CORPUS=corpora/subs.txt &&
OUT_DIR=data/working &&
VOCAB_MIN_COUNT=100  && # words with lower frequency are removed before windows
WINDOW_SIZE=10 &&
DISTANCE_WEIGHTING=1 && # normalized co-occurrence counts (vanilla GloVe)
VECTOR_SIZE=300 &&
ETA=0.05 &&
MAX_ITER=100 &&
MODEL=2 && # 1:W, 2:W+C
SEED=1 &&
scripts/corpus2glove.sh $CORPUS $OUT_DIR $VOCAB_MIN_COUNT \
  $WINDOW_SIZE $DISTANCE_WEIGHTING $VECTOR_SIZE $ETA $MAX_ITER $MODEL $SEED

Embeddings-based biases

Using SGNS and GloVe embeddings, compute cosine-based biases of all words in vocabulary with respect to a given set of groups of words. The groups of words are specified in words_lists/ as text files. Results are saved as a DataFrame in .csv format.

Example:

# SGNS:
CORPUS=subs &&
scripts/sgns_biases.sh $CORPUS
# GLOVE:
CORPUS=subs &&
scripts/glove_biases.sh $CORPUS

Results

External data sources are needed to replicate experiments.
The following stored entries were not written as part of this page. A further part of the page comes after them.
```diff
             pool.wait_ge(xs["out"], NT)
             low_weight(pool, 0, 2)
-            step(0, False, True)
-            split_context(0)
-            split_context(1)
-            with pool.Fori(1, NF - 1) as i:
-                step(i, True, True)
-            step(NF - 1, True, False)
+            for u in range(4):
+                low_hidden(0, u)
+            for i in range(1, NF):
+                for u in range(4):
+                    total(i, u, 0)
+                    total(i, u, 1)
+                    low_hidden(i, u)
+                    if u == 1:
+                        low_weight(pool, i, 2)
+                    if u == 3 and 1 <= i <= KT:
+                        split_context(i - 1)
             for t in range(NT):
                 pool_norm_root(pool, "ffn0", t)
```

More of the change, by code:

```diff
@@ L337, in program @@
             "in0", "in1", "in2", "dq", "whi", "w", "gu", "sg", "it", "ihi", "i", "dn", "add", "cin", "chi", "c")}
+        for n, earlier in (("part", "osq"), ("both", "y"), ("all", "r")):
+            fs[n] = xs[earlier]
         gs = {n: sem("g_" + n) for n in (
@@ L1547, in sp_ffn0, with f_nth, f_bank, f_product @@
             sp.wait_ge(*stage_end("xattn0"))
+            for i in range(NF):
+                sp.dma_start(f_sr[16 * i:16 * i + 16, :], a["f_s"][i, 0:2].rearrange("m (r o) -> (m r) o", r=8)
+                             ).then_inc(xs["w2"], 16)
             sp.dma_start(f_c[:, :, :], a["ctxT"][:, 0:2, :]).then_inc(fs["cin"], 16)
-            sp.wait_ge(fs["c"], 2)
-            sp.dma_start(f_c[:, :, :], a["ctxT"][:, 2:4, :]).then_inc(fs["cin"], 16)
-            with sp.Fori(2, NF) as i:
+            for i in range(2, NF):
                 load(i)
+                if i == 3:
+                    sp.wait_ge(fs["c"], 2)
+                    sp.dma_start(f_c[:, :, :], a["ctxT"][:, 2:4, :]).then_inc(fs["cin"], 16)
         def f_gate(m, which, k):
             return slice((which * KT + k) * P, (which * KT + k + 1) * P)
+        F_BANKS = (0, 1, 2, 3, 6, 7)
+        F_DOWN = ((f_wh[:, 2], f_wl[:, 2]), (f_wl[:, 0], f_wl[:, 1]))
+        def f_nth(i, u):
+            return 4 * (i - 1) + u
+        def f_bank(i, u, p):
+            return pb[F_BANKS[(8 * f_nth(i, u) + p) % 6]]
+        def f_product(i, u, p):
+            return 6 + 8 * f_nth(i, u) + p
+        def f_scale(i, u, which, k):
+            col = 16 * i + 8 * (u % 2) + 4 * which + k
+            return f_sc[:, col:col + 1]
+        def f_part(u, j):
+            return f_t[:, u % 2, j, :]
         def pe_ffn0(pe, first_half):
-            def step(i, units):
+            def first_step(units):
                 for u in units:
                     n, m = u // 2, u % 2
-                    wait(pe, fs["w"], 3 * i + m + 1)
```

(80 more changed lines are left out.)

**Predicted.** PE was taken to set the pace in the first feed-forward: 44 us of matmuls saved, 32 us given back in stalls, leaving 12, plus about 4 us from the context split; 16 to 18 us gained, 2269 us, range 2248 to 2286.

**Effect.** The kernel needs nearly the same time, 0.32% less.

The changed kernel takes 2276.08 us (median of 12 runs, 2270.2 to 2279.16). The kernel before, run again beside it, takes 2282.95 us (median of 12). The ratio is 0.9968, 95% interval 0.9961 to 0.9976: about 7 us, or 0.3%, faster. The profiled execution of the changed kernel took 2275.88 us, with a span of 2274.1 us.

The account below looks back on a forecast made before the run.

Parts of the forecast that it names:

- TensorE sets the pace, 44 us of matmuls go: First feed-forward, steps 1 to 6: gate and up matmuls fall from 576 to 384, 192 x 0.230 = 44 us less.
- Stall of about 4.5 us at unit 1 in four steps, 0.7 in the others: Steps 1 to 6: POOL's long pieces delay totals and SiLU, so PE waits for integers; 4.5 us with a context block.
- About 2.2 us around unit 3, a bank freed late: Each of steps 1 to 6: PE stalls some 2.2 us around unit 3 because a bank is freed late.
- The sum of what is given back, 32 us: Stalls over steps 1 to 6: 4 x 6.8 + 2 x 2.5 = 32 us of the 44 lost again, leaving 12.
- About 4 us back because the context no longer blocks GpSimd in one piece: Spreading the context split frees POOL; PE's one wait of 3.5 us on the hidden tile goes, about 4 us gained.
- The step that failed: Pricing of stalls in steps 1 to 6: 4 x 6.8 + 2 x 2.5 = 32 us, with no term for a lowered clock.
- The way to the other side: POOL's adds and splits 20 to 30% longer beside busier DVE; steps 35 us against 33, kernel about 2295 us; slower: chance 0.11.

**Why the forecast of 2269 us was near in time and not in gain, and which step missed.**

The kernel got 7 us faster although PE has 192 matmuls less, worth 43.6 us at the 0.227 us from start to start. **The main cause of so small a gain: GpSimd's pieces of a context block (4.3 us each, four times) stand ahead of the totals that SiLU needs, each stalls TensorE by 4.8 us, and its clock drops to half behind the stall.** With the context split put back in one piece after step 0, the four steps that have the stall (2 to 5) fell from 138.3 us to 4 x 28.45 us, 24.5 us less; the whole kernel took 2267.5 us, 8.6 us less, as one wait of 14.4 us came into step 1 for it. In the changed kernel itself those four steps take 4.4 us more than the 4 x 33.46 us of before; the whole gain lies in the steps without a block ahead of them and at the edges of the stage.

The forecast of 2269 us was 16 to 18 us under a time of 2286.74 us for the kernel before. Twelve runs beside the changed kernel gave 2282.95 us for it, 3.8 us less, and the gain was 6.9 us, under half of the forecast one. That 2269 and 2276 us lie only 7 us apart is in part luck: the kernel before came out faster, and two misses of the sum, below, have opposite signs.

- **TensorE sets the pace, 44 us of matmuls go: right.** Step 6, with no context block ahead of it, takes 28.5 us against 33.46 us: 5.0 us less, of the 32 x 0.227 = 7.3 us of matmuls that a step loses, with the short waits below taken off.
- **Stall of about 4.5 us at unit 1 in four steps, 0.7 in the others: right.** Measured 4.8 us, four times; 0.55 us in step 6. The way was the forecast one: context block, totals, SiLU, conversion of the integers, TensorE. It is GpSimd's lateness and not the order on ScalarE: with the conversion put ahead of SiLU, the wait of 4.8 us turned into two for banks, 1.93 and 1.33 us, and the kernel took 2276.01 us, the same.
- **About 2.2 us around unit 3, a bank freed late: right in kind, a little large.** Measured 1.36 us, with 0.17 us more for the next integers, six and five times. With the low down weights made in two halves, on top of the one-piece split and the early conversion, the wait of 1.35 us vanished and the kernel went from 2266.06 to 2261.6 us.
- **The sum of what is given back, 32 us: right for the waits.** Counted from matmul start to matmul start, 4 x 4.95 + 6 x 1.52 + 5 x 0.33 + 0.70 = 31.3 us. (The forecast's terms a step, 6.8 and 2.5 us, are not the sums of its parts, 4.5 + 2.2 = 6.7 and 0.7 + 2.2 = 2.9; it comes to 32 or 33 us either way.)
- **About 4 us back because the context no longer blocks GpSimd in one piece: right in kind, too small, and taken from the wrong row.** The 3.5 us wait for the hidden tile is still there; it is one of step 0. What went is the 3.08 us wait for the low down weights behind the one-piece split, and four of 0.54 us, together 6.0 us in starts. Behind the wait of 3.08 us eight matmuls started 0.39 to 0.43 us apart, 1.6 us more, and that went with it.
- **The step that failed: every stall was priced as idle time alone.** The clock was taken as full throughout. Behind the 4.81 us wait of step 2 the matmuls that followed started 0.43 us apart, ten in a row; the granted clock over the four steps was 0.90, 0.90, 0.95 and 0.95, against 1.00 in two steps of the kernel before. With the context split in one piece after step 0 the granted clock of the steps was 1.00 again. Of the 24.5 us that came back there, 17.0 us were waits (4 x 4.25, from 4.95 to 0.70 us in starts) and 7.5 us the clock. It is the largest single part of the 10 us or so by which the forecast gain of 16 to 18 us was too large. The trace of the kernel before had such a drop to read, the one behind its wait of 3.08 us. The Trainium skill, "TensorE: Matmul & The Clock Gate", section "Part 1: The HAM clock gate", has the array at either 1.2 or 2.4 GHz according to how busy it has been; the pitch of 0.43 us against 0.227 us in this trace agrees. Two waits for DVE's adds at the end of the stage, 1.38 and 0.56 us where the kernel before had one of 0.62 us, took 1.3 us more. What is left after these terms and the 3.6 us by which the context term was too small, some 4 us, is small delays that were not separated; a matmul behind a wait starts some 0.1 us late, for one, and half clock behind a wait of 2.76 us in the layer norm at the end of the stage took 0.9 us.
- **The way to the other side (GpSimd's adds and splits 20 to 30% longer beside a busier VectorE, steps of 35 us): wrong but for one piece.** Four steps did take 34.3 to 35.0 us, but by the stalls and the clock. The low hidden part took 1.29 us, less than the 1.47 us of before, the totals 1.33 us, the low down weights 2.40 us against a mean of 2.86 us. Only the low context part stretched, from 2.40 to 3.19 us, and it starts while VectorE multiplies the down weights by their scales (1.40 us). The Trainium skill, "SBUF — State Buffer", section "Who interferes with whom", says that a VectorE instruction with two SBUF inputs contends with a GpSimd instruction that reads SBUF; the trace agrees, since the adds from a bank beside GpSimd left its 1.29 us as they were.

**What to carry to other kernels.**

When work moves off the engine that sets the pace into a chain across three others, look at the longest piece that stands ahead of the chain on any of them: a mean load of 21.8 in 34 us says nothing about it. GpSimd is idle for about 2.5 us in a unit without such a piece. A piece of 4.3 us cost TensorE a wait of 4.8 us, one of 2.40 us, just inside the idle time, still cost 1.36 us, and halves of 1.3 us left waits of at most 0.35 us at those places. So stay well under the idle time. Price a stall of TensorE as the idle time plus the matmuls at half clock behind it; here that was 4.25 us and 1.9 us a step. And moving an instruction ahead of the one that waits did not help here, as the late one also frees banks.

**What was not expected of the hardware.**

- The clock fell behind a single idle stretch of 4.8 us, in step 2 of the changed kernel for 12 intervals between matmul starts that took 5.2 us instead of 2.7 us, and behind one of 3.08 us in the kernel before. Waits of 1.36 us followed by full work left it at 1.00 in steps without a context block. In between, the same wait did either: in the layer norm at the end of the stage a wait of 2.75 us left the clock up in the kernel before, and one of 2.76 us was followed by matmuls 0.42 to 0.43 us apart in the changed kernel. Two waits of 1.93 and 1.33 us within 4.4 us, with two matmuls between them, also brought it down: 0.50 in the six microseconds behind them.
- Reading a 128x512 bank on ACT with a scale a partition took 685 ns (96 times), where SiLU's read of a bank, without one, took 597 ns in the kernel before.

  • Download the names dataset into data/external/cbn_gender_name_stats.csv using Will Lowe’s cbn R library with:
Rscript scripts/get_names_data.R
  • Download the occupations and Glasgow Norms datasets with:
wget -P data/external/ https://raw.githubusercontent.com/conjugateprior/cbn/master/inst/extdata/professionsBLS2015.tsv  &&
wget -O data/external/GlasgowNorms.csv https://static-content.springer.com/esm/art%3A10.3758%2Fs13428-018-1099-3/MediaObjects/13428_2018_1099_MOESM2_ESM.csv 

Run permutations tests with Python's scipy and prepare data for figures:

python3 scripts/prepare_figures_data.py

Add bootstrap results of R's boot library:

Rscript scripts/run_bootstrap.R

To replicate tables and figures execute the notebook figures_bias.ipynb with:

mkdir -p results/plots &&
conda deactivate &&
jupyter nbconvert \
  --ExecutePreprocessor.kernel_name=bias-pmi \
  --to notebook \
  --execute figures_bias.ipynb

Results are saved as figures_bias.nbconvert.ipynb.

Print the p-values of Table 1 with:

Rscript scripts/compute_correlation_pvalues.R

conda environment

You can create a bias-pmi conda environment to install requirements and dependencies. This is not compulsory.

To install miniconda if needed, run:

wget https://repo.anaconda.com/miniconda/Miniconda3-py37_4.10.3-Linux-x86_64.sh
sha256sum Miniconda3-py37_4.10.3-Linux-x86_64.sh
bash Miniconda3-py37_4.10.3-Linux-x86_64.sh
# and follow stdout instructions to run commands with `conda`

To create a conda env with Python and R:

conda config --add channels conda-forge
conda create -n "bias-pmi" --channel=defaults python=3.9.12
conda install --channel=conda-forge r-base=4.0.0

Activate the environment with conda activate bias-pmi and install pip with conda install pip.